December 21, 1994

Mr. Thomas J. Flaherty
The Fairchild Corporation
300 West Service Road
P.O. Box 10803 
Chantilly, VA 22021

Dear Tom:

This letter agreement modifies and supplements the Employment
Agreement dated April 8, 1993 between The Fairchild Corporation
("Fairchild") and you ("Agreement") as follows:

Change of Control:

If a "Change of  Control" (as defined in the attached Exhibit A)
of Fairchild occurs during a three year period from the date of
this letter while you are still an employee of Fairchild, you
shall be entitled to receive a sum equal to two times your then
current total annual compensation (including base salary and
incentive compensation target, earned or unearned), payable one-
half on the date of change of control (the "first change
payment") and, as long as your employment continues, one-half
over a one year period in four equal quarterly installments,
commencing three months after the date of change of control (the
"second change payments"), except that in the event your
employment is terminated without cause during said one year
period (or in the event you terminate your employment during said
one year period for "good reason" as defined below), you shall be
entitled to receive immediately the first change payment (if not
already paid), any second change payments accrued to date of
termination but not yet paid, and any severance payments payable
to you under the Agreement, but shall not be entitled to any
further second change payments not then due and payable.  "Good
reason" includes any action by Fairchild (or a successor company)
which results in a reduction in your compensation, position,
authority, duties or responsibilities such that your senior
management opportunities are substantially lessened, or which
results in your primary place of employment being relocated more
than  35 miles from the current Dulles Airport location.  No sum
payable to you upon change of control shall limit or affect your
entitlement to base salary or incentive compensation for all
periods during which you are employed by Fairchild.

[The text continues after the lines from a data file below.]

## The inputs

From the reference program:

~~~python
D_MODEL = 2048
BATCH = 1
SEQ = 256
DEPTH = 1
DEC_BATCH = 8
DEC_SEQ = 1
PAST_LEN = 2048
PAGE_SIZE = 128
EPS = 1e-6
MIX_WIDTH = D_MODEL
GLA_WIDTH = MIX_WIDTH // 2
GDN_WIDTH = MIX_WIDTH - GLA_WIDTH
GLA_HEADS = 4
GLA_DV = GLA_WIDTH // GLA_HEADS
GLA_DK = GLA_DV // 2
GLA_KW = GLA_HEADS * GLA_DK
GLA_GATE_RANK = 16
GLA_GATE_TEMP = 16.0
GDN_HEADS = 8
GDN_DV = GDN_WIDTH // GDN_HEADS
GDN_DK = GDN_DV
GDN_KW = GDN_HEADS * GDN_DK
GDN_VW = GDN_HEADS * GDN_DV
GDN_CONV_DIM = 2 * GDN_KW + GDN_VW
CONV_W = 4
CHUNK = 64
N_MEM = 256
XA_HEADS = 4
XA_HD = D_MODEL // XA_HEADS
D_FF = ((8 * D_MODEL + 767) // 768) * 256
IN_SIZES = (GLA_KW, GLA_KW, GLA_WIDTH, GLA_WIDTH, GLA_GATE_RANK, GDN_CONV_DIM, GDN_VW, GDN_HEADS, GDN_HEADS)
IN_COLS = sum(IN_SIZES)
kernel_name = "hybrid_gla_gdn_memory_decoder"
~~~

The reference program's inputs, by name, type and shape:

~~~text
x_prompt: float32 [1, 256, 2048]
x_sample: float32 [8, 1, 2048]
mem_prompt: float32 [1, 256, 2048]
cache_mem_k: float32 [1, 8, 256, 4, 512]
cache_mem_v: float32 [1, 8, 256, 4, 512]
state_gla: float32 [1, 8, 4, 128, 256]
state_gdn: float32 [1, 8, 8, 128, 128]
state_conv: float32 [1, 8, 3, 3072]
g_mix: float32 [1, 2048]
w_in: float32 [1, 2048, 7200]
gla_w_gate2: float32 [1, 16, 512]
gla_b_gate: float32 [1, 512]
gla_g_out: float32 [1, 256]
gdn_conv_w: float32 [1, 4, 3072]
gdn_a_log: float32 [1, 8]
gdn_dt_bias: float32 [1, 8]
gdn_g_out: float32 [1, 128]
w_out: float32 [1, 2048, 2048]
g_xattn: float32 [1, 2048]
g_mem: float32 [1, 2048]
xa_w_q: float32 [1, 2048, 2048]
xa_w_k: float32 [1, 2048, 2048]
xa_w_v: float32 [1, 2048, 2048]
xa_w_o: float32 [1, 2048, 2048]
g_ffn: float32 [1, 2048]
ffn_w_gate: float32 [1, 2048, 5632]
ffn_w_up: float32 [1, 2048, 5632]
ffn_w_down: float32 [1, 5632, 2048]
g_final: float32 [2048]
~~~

In no event shall any amounts payable pursuant to this letter
agreement which are deemed to constitute "parachute payments" (as
defined in Section 280G of the Internal Revenue Code, as amended
by the Tax Reform Act of 1986, and as thereafter amended ("the
Code")), when added to any other payments which are deemed to
constitute "parachute payments", as defined in the Code, exceed
2.99 times your "base amount" (as defined in the Code).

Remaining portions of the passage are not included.